EXERCISE INSTRUCTIONS:
Print exactly what the entries say, line by line, from the first line down to the one with "L1_gnn_WV: float32 [5, 128, 128]", inclusive.

ENTRIES PROVIDED:
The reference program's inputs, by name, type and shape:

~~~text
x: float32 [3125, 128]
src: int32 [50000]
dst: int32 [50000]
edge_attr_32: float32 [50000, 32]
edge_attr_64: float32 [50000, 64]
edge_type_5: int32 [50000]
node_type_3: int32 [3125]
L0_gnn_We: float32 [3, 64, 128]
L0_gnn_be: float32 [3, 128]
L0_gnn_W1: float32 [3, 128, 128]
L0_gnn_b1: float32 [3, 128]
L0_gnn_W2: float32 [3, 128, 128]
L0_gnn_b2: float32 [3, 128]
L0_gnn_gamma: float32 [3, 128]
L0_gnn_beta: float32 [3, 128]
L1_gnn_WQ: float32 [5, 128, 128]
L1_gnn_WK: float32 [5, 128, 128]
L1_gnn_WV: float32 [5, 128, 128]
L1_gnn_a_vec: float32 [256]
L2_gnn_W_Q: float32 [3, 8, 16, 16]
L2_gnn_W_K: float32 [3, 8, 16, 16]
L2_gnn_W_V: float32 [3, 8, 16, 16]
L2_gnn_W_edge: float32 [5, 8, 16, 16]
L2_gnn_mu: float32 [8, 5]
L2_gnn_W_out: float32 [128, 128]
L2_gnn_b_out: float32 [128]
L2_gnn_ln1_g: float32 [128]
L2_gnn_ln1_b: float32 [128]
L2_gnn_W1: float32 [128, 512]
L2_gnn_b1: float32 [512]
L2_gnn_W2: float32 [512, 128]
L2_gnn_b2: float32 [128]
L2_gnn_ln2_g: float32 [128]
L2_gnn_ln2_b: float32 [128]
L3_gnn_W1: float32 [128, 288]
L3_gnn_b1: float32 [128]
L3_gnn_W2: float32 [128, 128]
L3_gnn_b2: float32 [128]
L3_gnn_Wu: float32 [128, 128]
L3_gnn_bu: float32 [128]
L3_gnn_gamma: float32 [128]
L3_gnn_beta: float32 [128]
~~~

SOLUTION TO THIS PROBLEM:
The reference program's inputs, by name, type and shape:

~~~text
x: float32 [3125, 128]
src: int32 [50000]
dst: int32 [50000]
edge_attr_32: float32 [50000, 32]
edge_attr_64: float32 [50000, 64]
edge_type_5: int32 [50000]
node_type_3: int32 [3125]
L0_gnn_We: float32 [3, 64, 128]
L0_gnn_be: float32 [3, 128]
L0_gnn_W1: float32 [3, 128, 128]
L0_gnn_b1: float32 [3, 128]
L0_gnn_W2: float32 [3, 128, 128]
L0_gnn_b2: float32 [3, 128]
L0_gnn_gamma: float32 [3, 128]
L0_gnn_beta: float32 [3, 128]
L1_gnn_WQ: float32 [5, 128, 128]
L1_gnn_WK: float32 [5, 128, 128]
L1_gnn_WV: float32 [5, 128, 128]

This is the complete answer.